| ACTIVITY |
Only one stretch of the data is wanted: the line containing "# A change to a kernel", the line containing "itok_B_0_2: int32 [128]", and every line between them, copied exactly.

| EXERCISE MATERIALS |
[Start of section]

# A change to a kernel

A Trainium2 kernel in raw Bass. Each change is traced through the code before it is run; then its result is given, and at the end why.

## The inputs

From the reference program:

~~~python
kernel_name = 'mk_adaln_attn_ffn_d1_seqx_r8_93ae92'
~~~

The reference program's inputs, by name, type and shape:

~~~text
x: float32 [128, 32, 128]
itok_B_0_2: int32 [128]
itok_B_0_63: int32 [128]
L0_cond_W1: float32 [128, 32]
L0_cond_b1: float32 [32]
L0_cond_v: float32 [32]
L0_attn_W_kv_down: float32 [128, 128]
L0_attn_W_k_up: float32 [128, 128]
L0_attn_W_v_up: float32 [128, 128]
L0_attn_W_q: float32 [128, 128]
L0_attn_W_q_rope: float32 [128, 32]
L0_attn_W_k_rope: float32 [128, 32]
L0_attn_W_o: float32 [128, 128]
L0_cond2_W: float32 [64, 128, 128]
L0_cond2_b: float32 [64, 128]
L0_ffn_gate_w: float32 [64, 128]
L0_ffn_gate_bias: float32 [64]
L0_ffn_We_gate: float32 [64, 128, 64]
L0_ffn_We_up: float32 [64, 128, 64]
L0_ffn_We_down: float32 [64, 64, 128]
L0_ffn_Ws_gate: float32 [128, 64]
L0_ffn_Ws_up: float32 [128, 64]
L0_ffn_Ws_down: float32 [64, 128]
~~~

[End of section]
[Start of section]

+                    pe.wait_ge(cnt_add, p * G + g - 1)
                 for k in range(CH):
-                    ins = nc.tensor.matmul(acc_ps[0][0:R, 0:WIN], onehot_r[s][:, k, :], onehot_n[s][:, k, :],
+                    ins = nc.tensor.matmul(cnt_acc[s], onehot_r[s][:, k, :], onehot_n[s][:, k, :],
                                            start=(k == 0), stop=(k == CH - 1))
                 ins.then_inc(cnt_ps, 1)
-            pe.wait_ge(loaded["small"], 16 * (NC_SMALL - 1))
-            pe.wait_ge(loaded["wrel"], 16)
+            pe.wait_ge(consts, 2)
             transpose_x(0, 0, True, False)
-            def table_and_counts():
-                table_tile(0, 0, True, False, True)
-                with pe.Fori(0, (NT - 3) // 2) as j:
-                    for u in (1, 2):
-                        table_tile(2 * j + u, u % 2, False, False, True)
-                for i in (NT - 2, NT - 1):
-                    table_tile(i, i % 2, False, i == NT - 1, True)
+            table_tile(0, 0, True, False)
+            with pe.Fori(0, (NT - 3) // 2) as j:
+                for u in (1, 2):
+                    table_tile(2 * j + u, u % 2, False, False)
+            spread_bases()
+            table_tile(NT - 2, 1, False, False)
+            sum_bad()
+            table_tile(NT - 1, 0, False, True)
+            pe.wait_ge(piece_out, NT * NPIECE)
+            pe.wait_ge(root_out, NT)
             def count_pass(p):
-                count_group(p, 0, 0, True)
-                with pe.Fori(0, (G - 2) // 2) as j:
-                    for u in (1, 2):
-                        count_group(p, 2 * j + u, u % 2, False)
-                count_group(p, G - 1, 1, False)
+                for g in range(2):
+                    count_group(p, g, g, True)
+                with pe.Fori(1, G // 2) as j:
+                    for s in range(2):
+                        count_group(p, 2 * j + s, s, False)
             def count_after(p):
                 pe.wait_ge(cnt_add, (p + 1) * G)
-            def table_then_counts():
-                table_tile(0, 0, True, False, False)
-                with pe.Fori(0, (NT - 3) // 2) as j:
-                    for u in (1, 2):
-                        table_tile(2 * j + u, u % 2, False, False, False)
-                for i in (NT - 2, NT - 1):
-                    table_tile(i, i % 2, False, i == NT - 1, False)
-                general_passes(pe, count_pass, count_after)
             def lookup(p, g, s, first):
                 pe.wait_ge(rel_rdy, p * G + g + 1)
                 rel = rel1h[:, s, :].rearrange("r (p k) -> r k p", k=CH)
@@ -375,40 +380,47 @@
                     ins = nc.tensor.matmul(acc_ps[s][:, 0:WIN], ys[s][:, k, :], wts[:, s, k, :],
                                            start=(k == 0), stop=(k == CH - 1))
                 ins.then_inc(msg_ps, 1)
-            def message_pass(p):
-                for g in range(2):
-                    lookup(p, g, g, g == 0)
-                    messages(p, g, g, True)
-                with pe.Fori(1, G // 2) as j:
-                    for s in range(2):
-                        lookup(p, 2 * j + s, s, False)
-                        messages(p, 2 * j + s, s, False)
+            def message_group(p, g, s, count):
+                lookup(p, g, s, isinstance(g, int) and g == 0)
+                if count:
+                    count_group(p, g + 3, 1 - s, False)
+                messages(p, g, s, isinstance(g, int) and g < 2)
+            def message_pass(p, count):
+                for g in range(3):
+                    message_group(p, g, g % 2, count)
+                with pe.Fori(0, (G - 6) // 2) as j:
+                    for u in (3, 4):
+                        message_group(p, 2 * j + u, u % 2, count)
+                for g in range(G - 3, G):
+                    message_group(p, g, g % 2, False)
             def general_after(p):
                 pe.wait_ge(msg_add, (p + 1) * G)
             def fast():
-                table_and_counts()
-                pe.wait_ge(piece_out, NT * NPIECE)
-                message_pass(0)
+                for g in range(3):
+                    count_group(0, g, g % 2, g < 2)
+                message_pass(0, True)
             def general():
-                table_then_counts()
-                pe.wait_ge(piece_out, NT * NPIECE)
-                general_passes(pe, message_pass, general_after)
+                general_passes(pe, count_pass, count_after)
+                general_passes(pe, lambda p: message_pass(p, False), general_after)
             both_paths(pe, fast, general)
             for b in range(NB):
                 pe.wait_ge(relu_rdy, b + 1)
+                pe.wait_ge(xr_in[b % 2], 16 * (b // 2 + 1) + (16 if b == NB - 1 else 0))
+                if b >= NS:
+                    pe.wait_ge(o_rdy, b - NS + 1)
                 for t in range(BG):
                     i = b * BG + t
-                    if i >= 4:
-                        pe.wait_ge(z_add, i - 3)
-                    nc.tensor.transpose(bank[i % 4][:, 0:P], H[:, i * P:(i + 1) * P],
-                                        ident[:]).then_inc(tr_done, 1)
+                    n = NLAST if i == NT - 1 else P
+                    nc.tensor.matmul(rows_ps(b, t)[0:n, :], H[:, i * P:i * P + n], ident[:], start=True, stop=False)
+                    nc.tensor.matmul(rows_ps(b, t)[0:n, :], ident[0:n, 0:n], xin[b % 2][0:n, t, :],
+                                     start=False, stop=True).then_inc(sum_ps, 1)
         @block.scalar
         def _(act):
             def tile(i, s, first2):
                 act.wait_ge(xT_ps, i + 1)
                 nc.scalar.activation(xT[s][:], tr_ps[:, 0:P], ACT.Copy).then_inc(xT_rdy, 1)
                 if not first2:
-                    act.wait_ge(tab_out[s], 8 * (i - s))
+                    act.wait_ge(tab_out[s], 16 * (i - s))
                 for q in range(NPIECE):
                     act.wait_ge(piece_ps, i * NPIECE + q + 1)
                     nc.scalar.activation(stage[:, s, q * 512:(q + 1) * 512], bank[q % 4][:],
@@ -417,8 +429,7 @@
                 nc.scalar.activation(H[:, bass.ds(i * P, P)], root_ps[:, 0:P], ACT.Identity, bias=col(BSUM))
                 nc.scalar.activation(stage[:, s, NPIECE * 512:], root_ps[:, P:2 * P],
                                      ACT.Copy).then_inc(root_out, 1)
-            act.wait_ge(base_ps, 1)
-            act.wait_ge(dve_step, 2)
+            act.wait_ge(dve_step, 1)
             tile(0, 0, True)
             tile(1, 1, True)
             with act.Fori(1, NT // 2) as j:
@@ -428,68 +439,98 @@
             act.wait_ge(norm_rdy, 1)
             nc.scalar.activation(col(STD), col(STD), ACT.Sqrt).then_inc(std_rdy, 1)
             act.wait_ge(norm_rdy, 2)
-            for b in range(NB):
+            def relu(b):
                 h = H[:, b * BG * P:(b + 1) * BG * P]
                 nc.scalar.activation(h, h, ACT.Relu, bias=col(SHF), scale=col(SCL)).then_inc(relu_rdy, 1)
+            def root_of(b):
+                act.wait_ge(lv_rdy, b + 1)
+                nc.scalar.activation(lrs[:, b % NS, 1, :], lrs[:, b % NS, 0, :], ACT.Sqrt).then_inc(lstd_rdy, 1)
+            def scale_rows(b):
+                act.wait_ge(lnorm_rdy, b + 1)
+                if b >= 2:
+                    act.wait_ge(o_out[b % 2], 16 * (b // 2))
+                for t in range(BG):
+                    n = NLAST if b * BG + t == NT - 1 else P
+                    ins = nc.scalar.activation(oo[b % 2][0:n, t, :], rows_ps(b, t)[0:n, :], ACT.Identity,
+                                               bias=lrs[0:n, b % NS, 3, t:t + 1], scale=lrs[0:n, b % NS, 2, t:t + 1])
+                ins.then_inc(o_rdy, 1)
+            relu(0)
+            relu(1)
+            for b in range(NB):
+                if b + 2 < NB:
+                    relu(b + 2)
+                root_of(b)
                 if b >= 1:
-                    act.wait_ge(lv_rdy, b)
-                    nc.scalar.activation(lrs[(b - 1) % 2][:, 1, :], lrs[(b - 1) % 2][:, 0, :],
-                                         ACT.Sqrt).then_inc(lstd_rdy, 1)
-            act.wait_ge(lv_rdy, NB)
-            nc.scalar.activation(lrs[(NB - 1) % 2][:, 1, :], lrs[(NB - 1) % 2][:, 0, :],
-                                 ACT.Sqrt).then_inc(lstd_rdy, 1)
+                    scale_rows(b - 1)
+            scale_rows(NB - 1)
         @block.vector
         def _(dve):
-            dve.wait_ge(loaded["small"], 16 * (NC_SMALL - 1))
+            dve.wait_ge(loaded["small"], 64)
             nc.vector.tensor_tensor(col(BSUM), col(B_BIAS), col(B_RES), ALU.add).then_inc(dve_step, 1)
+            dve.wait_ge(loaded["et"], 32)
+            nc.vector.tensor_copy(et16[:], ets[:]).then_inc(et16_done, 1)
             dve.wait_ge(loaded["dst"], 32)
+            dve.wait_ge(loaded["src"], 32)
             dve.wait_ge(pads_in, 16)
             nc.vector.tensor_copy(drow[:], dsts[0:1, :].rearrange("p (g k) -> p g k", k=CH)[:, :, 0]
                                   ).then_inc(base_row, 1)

[End of section]

| OUTPUT OF THE TASK |
# A change to a kernel

A Trainium2 kernel in raw Bass. Each change is traced through the code before it is run; then its result is given, and at the end why.

## The inputs

From the reference program:

~~~python
kernel_name = 'mk_adaln_attn_ffn_d1_seqx_r8_93ae92'
~~~

The reference program's inputs, by name, type and shape:

~~~text
x: float32 [128, 32, 128]
itok_B_0_2: int32 [128]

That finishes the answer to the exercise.